§ What to work on: With the first line as the start and the line containing "- the last block's" as the end, write out every line of the records exactly.

§ Data for analysis:
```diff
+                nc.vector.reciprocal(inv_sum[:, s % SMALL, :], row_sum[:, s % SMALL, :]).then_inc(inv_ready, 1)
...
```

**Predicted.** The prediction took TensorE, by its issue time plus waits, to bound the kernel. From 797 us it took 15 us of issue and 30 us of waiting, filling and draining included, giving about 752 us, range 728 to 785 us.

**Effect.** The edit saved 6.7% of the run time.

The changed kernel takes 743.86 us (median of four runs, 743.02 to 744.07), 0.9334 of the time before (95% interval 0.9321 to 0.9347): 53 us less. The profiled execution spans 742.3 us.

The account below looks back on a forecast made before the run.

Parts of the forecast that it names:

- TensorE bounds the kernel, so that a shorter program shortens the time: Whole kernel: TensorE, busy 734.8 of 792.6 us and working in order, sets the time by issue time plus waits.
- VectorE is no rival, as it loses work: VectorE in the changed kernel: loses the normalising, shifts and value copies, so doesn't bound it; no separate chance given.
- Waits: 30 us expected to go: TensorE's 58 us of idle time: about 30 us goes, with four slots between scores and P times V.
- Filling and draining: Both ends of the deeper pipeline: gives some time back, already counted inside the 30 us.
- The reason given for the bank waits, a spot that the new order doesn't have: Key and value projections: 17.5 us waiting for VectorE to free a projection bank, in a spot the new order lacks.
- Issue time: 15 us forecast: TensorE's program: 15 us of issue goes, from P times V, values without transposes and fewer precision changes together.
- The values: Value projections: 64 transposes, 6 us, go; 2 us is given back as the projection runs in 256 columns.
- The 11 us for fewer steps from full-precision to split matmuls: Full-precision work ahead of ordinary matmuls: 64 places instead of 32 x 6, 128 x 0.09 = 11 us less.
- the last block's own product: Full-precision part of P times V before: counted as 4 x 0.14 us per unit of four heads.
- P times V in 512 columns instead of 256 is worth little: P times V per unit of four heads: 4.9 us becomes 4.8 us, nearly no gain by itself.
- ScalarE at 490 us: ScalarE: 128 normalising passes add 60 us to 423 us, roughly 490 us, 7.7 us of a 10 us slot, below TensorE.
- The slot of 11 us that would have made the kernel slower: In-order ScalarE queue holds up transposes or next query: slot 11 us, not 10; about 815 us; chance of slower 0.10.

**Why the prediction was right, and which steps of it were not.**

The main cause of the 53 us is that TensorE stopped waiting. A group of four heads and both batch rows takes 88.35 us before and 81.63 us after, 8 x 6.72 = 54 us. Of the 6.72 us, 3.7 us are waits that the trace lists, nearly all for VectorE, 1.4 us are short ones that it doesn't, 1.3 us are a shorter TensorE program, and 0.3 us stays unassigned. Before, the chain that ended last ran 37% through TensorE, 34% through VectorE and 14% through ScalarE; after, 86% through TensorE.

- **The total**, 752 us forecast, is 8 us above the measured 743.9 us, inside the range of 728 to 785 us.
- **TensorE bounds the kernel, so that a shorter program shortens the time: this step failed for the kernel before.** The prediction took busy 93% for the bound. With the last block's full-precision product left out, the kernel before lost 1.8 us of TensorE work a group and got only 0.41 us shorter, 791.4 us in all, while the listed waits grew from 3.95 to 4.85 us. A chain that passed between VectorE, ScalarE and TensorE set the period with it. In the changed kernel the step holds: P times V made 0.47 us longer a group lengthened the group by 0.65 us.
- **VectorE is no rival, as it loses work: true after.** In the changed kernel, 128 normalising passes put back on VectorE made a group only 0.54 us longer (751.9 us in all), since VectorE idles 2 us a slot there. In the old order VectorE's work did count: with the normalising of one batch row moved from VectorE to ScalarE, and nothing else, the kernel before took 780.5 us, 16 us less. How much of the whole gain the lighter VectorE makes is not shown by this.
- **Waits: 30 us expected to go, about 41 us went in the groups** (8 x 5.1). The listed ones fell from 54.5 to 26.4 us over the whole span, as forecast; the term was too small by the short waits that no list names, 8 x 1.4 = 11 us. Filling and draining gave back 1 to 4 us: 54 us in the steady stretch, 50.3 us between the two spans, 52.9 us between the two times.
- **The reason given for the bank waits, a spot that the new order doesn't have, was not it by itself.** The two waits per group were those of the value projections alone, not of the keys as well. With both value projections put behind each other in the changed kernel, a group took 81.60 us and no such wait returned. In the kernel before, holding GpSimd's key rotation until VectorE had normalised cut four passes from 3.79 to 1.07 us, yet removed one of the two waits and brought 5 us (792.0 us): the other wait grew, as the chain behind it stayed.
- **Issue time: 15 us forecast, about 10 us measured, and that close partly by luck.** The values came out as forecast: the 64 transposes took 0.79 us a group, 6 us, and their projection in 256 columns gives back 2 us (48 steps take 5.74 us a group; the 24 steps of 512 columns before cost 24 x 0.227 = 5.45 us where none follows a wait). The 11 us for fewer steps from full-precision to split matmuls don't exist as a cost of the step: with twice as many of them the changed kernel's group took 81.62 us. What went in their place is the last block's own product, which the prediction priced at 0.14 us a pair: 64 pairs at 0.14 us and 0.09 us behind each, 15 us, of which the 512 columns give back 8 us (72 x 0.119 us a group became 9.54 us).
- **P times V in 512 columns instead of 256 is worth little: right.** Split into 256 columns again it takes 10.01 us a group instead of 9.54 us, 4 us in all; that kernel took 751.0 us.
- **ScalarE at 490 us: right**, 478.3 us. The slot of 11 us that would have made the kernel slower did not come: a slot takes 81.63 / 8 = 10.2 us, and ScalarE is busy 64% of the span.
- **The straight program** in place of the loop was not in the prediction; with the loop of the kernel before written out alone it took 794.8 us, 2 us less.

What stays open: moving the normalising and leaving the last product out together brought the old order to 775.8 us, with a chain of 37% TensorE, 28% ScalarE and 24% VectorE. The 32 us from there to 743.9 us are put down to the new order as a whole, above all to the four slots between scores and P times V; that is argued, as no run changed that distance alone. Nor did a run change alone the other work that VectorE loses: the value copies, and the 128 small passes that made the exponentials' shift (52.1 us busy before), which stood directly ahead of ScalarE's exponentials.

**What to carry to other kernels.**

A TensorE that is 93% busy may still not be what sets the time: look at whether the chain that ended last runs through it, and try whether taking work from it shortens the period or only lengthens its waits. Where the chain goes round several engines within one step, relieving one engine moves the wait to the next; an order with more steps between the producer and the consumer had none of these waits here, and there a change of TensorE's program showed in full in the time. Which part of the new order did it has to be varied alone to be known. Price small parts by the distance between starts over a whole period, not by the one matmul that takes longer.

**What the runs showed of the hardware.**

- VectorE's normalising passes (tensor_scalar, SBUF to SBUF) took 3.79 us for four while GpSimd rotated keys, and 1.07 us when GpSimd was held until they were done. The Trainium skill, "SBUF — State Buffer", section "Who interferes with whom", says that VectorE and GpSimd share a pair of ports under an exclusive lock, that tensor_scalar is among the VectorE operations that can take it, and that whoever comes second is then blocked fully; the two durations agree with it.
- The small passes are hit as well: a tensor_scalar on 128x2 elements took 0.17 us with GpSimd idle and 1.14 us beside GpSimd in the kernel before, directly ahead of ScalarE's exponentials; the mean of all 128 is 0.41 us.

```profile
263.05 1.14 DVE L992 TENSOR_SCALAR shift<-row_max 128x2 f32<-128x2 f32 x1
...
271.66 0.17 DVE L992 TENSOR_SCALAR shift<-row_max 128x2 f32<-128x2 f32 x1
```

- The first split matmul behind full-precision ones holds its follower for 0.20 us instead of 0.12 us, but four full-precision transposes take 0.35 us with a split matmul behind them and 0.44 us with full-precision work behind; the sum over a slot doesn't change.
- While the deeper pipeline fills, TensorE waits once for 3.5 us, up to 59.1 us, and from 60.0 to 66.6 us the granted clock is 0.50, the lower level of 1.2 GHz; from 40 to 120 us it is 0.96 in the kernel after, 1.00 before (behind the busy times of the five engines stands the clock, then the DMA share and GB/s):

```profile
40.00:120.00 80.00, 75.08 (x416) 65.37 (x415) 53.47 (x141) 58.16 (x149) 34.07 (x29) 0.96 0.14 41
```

§ Exercise result:
```diff
+                nc.vector.reciprocal(inv_sum[:, s % SMALL, :], row_sum[:, s % SMALL, :]).then_inc(inv_ready, 1)
...
```

**Predicted.** The prediction took TensorE, by its issue time plus waits, to bound the kernel. From 797 us it took 15 us of issue and 30 us of waiting, filling and draining included, giving about 752 us, range 728 to 785 us.

**Effect.** The edit saved 6.7% of the run time.

The changed kernel takes 743.86 us (median of four runs, 743.02 to 744.07), 0.9334 of the time before (95% interval 0.9321 to 0.9347): 53 us less. The profiled execution spans 742.3 us.

The account below looks back on a forecast made before the run.

Parts of the forecast that it names:

- TensorE bounds the kernel, so that a shorter program shortens the time: Whole kernel: TensorE, busy 734.8 of 792.6 us and working in order, sets the time by issue time plus waits.
- VectorE is no rival, as it loses work: VectorE in the changed kernel: loses the normalising, shifts and value copies, so doesn't bound it; no separate chance given.
- Waits: 30 us expected to go: TensorE's 58 us of idle time: about 30 us goes, with four slots between scores and P times V.
- Filling and draining: Both ends of the deeper pipeline: gives some time back, already counted inside the 30 us.
- The reason given for the bank waits, a spot that the new order doesn't have: Key and value projections: 17.5 us waiting for VectorE to free a projection bank, in a spot the new order lacks.
- Issue time: 15 us forecast: TensorE's program: 15 us of issue goes, from P times V, values without transposes and fewer precision changes together.
- The values: Value projections: 64 transposes, 6 us, go; 2 us is given back as the projection runs in 256 columns.
- The 11 us for fewer steps from full-precision to split matmuls: Full-precision work ahead of ordinary matmuls: 64 places instead of 32 x 6, 128 x 0.09 = 11 us less.
- the last block's own product: Full-precision part of P times V before: counted as 4 x 0.14 us per unit of four heads.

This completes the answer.